[Excerpts from a dataset]
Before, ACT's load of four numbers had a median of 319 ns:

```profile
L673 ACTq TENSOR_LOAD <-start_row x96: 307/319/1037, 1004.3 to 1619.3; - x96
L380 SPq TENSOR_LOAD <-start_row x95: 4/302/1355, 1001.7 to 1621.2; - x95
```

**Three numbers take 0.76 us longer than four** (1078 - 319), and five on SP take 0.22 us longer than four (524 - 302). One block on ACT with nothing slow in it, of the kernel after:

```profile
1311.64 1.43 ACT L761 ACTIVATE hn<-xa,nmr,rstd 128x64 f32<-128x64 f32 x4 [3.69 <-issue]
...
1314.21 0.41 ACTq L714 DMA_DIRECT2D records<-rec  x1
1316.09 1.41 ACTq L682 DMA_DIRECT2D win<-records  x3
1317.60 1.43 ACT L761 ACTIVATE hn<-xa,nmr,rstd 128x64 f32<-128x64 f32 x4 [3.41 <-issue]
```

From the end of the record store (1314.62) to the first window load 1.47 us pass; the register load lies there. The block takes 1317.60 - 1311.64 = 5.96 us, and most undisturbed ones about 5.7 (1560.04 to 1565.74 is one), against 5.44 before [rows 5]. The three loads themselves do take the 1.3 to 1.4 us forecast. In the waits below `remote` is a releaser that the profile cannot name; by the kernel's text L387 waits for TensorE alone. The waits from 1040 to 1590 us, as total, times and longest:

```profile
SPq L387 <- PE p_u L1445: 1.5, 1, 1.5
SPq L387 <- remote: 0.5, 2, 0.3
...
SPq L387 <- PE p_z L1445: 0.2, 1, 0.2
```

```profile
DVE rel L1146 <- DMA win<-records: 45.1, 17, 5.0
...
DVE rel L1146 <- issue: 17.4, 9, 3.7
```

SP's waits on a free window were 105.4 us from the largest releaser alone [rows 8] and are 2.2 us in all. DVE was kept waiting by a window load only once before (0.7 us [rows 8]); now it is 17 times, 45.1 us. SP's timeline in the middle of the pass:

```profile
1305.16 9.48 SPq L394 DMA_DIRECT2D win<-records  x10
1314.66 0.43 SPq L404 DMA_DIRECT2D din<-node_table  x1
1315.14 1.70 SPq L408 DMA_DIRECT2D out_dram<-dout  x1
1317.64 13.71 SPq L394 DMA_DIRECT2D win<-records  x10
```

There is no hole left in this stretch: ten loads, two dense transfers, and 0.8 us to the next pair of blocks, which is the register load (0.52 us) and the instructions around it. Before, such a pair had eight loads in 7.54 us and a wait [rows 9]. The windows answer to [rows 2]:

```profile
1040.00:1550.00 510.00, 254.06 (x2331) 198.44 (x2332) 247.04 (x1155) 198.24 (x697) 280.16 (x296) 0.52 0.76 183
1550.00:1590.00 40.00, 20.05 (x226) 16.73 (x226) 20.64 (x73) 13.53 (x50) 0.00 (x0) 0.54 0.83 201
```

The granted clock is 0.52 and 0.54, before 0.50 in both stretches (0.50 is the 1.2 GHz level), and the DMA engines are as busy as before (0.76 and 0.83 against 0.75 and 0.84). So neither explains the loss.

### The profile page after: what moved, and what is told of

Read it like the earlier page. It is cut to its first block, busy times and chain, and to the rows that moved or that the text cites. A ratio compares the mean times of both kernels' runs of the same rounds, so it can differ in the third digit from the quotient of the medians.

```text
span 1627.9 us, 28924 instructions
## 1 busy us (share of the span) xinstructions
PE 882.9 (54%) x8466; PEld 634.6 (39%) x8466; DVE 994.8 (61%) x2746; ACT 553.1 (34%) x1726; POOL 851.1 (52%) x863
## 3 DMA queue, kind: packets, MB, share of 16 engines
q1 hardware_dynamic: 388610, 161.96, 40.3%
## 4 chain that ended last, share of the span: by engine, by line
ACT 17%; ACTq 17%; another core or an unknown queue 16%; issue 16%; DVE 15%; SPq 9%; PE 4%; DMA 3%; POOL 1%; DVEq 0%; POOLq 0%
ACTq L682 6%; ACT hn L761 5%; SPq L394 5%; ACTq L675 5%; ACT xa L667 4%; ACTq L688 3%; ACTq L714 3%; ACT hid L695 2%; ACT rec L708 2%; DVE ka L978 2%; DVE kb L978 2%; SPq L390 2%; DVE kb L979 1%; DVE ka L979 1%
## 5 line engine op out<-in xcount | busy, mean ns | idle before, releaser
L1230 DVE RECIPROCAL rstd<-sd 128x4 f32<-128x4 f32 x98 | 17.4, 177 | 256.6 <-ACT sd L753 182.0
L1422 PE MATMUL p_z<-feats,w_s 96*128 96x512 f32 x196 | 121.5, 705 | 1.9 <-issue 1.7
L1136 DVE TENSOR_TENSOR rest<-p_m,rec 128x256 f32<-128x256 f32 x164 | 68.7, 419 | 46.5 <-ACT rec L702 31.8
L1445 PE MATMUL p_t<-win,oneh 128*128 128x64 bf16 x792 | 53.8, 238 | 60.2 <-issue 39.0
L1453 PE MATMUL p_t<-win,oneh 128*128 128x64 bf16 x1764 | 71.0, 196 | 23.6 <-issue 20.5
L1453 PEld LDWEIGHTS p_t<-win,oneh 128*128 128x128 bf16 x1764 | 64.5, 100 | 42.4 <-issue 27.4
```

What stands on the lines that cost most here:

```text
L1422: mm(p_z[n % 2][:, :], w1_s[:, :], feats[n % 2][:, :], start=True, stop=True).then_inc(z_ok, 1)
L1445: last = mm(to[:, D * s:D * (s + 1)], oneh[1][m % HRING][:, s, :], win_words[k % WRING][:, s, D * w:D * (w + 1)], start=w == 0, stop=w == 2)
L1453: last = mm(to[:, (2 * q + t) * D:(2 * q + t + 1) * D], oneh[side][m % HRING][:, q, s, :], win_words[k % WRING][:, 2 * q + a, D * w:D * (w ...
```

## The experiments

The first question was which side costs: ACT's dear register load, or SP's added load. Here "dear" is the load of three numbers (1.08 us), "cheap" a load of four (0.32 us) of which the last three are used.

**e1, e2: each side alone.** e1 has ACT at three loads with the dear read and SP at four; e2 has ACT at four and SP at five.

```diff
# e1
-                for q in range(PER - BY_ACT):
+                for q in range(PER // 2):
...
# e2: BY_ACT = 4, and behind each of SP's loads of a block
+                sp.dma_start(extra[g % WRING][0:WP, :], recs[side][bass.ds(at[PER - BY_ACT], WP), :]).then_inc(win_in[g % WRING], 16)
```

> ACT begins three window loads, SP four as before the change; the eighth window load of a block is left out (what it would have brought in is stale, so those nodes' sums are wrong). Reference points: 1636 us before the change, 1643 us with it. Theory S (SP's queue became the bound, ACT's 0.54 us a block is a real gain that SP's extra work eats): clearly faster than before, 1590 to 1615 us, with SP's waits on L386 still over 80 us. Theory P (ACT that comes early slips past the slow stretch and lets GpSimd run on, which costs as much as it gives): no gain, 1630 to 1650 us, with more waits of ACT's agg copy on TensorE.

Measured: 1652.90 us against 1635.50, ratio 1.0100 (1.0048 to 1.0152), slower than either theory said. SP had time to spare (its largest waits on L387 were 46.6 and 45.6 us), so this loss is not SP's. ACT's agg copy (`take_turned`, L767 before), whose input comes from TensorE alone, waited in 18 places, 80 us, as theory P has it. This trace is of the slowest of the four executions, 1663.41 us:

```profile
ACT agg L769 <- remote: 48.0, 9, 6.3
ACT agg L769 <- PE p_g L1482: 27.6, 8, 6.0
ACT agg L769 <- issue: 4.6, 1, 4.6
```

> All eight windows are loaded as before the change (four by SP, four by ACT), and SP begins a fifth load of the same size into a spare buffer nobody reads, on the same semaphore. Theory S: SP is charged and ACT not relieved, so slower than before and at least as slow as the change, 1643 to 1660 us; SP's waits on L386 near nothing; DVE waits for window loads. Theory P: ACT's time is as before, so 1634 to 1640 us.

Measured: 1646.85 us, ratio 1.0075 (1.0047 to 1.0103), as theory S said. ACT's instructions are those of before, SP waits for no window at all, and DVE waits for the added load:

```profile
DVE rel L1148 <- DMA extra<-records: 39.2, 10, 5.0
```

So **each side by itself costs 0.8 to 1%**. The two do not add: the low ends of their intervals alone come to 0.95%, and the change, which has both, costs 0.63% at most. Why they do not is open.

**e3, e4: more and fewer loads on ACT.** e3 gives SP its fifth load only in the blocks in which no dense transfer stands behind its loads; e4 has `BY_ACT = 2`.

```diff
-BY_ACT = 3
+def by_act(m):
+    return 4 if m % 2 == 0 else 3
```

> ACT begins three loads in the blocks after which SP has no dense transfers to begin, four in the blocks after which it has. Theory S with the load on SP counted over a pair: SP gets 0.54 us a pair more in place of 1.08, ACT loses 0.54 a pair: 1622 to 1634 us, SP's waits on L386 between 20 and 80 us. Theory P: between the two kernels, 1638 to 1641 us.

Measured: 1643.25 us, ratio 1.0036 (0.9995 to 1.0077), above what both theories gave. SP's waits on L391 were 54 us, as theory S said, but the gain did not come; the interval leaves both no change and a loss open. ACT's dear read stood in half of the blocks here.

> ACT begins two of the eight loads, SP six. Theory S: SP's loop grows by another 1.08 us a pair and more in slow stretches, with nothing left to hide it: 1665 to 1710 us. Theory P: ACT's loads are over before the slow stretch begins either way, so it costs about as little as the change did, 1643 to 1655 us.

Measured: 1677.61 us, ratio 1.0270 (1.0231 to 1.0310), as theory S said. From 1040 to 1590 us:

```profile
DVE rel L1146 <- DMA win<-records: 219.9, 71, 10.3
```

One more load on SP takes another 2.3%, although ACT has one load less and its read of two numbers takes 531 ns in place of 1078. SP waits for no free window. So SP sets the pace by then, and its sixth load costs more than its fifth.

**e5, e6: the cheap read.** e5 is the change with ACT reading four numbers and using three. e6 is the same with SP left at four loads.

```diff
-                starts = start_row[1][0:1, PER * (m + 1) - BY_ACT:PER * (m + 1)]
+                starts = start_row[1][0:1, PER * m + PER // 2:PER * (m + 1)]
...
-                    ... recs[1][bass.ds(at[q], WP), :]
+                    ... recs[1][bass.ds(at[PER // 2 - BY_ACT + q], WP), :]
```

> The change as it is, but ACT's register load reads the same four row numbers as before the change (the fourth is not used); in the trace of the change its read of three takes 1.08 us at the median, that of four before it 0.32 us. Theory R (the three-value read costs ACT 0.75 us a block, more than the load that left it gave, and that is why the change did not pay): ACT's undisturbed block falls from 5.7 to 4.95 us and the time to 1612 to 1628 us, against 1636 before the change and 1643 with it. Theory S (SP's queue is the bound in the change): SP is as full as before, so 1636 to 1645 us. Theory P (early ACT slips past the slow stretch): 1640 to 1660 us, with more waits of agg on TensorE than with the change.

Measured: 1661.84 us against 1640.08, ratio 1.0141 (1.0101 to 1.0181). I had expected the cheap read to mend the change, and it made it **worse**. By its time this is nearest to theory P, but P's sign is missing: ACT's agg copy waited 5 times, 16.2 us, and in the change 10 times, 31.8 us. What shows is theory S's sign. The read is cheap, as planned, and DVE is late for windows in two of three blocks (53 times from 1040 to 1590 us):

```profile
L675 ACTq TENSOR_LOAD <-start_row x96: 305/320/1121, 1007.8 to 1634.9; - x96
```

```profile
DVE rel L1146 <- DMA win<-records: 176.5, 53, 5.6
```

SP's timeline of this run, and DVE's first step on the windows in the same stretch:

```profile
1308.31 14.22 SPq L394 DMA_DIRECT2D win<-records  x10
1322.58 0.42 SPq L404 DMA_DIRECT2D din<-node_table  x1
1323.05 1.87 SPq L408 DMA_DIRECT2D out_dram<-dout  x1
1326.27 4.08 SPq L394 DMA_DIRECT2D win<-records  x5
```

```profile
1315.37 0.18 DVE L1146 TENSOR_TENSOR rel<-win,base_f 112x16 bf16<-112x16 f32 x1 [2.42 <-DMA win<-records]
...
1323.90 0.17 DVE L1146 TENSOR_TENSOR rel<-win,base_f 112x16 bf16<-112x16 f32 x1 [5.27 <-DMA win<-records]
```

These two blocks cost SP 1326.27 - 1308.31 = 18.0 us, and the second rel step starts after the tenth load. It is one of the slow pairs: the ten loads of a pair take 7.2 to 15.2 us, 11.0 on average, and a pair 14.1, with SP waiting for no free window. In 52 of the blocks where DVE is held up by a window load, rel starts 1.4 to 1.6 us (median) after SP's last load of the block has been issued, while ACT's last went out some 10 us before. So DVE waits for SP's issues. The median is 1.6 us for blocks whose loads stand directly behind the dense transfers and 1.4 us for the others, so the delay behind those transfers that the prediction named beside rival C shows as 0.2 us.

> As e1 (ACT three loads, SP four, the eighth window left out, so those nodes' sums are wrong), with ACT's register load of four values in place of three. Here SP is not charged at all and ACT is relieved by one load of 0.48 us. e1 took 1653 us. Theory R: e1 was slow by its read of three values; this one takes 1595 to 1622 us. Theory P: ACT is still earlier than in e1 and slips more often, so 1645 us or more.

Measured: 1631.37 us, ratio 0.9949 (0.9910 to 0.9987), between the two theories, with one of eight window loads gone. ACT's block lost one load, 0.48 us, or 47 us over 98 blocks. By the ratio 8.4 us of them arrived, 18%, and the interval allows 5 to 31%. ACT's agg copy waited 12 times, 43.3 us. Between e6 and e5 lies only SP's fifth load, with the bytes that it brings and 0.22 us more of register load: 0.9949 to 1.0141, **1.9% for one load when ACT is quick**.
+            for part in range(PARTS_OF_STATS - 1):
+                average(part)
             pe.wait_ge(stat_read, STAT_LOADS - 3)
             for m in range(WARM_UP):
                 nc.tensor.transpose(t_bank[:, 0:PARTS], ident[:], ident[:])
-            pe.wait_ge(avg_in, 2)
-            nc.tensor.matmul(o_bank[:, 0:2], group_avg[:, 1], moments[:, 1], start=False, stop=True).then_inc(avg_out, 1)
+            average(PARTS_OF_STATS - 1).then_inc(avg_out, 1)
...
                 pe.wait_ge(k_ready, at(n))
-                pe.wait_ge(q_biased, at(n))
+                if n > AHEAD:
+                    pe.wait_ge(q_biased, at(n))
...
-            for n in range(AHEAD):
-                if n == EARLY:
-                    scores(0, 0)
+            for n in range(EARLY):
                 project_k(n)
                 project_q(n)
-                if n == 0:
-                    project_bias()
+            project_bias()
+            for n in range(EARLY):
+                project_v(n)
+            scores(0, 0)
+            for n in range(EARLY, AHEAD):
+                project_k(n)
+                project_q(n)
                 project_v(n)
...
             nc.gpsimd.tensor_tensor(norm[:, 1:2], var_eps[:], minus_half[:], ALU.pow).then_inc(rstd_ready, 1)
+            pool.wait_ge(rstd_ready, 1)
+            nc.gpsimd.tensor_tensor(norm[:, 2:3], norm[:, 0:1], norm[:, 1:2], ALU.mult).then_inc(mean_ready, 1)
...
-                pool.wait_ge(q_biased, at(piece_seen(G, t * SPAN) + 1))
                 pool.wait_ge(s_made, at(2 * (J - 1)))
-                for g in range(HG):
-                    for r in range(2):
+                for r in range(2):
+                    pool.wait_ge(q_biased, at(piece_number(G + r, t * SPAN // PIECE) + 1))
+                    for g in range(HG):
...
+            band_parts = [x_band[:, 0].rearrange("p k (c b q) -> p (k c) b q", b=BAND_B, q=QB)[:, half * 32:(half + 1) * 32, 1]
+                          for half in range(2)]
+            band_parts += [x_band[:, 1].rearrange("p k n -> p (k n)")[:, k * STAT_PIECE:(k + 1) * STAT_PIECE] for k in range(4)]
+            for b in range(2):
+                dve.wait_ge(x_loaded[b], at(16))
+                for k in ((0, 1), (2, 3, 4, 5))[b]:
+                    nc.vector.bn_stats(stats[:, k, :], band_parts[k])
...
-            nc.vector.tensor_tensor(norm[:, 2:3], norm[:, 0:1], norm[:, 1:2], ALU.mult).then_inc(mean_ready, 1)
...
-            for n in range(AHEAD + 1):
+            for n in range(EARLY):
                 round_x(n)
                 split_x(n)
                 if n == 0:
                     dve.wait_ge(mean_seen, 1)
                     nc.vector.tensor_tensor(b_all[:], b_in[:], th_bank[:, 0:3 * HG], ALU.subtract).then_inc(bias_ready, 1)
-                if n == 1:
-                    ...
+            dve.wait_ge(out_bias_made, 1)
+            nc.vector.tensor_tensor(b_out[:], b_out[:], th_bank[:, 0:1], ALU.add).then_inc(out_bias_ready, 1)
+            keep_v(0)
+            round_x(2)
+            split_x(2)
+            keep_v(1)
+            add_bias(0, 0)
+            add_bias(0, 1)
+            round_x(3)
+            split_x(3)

## Task objective
What lines of the data contain the string "each"? List them.

## Final answer
**e1, e2: each side alone.** e1 has ACT at three loads with the dear read and SP at four; e2 has ACT at four and SP at five.
# e2: BY_ACT = 4, and behind each of SP's loads of a block
So **each side by itself costs 0.8 to 1%**. The two do not add: the low ends of their intervals alone come to 0.95%, and the change, which has both, costs 0.63% at most. Why they do not is open.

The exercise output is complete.